I wish I could be writing this from the perspective of being a newly elected member of the Hayward City Council.
There was hope that the city council would move in a much more progressive direction if just one of the three Bernie Sanders-endorsed candidates in the race—which included myself, the only candidate running openly as a Democratic Socialist—was elected.
Unfortunately, that wasn’t the case and while it was a blow to my ego, it is a more significant blow to the working people of Hayward. At the most recent post-election city council meeting, out-going councilmember Al Mendall stated, “There were other candidates that ran on other platforms and more radical change that we’re not successful.” He continued to praise what he saw as a mandate by voters in support of the incumbents stating, “I think it is important for us to recognize that this vote is a clear endorsement of the steady progress that this city council and the city staff have been making in recent years.”
The council went on to vote against an amendment to a rent stabilization ordinance that would have dropped the annual rent increase from 5 percent to CPI (a rate that would take into account inflation or the general rise and fall of the purchasing power of your dollar), bringing to our most vulnerable residents, at the very least, a sense of comfort and increased stability during this COVID-19 pandemic.
This is the steady progress that is promised by council, which is to basically say keep voting for us and we will make any change that will benefit you nearly impossible to pass without a prolonged, drawn out battle. The most interesting aspect of that night’s vote was that lead vote getter, Elisa Marquez, voted against the measure breaking away from the two other reelected incumbents.
Someone on a local Hayward Facebook forum posted the important point of whether she would have gained a majority of votes if people knew that she would take this particular vote against stronger rent control.
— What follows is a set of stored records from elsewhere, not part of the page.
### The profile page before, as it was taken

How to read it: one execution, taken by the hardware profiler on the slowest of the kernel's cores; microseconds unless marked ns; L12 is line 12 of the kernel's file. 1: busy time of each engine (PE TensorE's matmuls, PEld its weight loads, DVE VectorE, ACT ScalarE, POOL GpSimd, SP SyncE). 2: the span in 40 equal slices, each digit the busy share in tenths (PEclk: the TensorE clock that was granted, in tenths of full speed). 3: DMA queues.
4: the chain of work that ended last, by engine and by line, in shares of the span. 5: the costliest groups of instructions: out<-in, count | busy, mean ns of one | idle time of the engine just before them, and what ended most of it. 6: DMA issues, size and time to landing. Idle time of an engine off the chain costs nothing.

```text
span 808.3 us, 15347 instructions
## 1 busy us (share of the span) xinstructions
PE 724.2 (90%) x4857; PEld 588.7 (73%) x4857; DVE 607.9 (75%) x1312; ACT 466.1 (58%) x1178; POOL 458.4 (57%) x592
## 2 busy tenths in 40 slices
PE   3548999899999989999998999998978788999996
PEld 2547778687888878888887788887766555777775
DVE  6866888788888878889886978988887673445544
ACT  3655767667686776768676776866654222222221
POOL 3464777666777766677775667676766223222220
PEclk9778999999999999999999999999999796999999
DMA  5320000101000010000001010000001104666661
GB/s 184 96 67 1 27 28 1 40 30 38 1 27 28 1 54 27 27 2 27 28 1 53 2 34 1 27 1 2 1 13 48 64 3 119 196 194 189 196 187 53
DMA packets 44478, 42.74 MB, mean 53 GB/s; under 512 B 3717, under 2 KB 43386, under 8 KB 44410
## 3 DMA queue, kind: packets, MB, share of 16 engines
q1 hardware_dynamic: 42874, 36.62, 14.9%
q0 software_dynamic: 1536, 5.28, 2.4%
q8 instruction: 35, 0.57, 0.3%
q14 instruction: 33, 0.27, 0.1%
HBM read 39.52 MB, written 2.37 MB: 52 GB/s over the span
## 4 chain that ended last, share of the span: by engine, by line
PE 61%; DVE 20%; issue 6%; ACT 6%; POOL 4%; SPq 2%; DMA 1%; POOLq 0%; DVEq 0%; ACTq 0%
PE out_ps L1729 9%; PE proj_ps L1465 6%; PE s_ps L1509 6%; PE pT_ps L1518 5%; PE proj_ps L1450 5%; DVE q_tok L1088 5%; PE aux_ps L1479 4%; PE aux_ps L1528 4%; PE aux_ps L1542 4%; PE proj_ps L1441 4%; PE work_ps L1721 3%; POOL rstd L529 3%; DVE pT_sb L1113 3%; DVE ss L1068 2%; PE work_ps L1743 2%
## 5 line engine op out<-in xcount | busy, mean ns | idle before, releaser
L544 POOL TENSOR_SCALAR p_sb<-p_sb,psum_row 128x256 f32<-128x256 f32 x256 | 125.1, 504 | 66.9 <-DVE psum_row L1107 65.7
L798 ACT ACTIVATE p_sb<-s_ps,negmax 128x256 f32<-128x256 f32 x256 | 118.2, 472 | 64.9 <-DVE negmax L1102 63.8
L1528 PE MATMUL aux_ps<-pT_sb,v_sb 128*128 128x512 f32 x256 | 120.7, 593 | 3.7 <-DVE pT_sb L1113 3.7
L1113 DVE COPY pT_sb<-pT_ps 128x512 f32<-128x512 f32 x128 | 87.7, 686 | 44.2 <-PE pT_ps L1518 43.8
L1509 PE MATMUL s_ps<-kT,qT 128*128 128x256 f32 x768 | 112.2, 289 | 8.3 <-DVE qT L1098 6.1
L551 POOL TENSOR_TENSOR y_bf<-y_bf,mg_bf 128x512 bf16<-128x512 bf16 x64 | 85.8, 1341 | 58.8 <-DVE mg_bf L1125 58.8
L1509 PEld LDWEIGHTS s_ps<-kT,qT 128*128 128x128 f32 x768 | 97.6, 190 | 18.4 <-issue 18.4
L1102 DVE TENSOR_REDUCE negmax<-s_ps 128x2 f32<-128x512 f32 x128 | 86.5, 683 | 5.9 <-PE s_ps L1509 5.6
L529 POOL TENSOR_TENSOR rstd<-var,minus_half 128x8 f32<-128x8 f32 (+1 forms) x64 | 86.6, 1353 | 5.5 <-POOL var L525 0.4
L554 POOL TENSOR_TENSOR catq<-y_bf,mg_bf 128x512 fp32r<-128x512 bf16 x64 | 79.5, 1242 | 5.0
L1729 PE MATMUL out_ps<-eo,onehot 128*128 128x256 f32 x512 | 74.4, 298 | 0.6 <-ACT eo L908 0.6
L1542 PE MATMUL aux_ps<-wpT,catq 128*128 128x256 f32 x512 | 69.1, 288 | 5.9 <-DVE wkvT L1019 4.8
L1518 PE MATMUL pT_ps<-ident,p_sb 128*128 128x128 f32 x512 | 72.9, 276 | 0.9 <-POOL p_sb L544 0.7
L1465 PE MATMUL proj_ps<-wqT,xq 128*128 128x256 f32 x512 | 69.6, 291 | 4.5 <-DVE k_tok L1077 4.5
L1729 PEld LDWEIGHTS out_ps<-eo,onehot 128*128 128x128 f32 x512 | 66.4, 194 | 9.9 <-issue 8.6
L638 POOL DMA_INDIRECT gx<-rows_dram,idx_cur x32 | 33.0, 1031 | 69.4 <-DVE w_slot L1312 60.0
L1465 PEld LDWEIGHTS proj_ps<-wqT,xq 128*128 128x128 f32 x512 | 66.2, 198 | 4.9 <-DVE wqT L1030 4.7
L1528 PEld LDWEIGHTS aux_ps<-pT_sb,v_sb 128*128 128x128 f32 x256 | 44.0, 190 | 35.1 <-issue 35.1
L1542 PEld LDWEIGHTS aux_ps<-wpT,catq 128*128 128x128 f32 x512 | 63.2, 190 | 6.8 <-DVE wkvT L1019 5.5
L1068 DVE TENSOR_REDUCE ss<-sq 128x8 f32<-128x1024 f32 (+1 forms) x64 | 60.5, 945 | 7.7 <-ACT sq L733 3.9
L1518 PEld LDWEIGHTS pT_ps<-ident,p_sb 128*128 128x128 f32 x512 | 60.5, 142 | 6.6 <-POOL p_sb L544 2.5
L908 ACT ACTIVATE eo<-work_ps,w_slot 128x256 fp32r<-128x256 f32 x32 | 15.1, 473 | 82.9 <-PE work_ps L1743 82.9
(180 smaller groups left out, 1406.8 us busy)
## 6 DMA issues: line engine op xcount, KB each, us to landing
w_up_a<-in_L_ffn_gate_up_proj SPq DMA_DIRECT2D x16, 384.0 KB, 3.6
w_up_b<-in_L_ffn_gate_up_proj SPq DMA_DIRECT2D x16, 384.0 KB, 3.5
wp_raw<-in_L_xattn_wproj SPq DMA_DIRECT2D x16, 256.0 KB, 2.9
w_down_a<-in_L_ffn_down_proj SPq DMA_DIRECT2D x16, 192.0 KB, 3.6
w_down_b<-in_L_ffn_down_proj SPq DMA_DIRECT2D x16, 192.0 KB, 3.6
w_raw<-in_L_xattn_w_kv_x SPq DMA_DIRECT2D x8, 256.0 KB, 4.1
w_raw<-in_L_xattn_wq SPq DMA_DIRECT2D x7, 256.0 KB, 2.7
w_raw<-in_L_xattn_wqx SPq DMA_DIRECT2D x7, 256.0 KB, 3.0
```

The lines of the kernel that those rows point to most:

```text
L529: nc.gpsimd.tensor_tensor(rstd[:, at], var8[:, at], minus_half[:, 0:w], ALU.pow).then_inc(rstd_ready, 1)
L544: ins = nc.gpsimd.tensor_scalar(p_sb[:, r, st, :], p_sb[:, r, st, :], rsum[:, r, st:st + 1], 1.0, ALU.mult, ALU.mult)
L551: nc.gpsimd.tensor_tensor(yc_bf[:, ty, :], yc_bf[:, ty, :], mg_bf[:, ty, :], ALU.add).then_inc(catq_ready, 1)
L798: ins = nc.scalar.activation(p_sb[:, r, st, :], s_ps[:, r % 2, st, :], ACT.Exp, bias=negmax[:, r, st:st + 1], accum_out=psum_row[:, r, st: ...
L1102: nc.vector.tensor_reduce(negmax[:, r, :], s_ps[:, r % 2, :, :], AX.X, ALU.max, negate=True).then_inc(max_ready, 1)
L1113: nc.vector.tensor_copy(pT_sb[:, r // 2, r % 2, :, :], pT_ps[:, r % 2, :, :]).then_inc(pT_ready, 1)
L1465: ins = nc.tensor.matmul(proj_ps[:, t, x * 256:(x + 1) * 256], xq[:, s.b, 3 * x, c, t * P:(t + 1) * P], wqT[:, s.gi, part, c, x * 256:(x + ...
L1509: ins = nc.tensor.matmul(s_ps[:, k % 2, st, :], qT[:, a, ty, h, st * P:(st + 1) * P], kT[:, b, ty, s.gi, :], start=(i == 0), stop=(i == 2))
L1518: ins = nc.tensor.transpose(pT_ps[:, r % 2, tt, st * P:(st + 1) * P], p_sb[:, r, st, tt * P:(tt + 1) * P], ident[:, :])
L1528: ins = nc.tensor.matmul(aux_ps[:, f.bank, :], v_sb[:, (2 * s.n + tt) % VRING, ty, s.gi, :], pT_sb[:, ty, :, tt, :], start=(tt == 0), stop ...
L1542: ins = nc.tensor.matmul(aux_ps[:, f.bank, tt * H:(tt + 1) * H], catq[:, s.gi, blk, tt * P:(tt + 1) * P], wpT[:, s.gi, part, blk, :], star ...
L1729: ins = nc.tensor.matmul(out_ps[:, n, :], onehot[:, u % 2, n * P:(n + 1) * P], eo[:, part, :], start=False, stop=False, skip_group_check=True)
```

The establishment block ran in opposition to us progressives, only to negate each other’s votes when they got back on council. One would think that if you ran as a block, you must share some values or principles especially on a crucial issue such as housing affordability, but I guess that isn’t the case.
We knew that this would be the case if we lost. Back to the business as usual. Yet, there are a couple of things we should keep in mind from this loss. The first is that we gained nearly 25 percent of the total vote. While the incumbent block did gain 50 percent of all votes, it does not give the incumbents a mandate to govern as they see fit, as Councilmember Mendall believes.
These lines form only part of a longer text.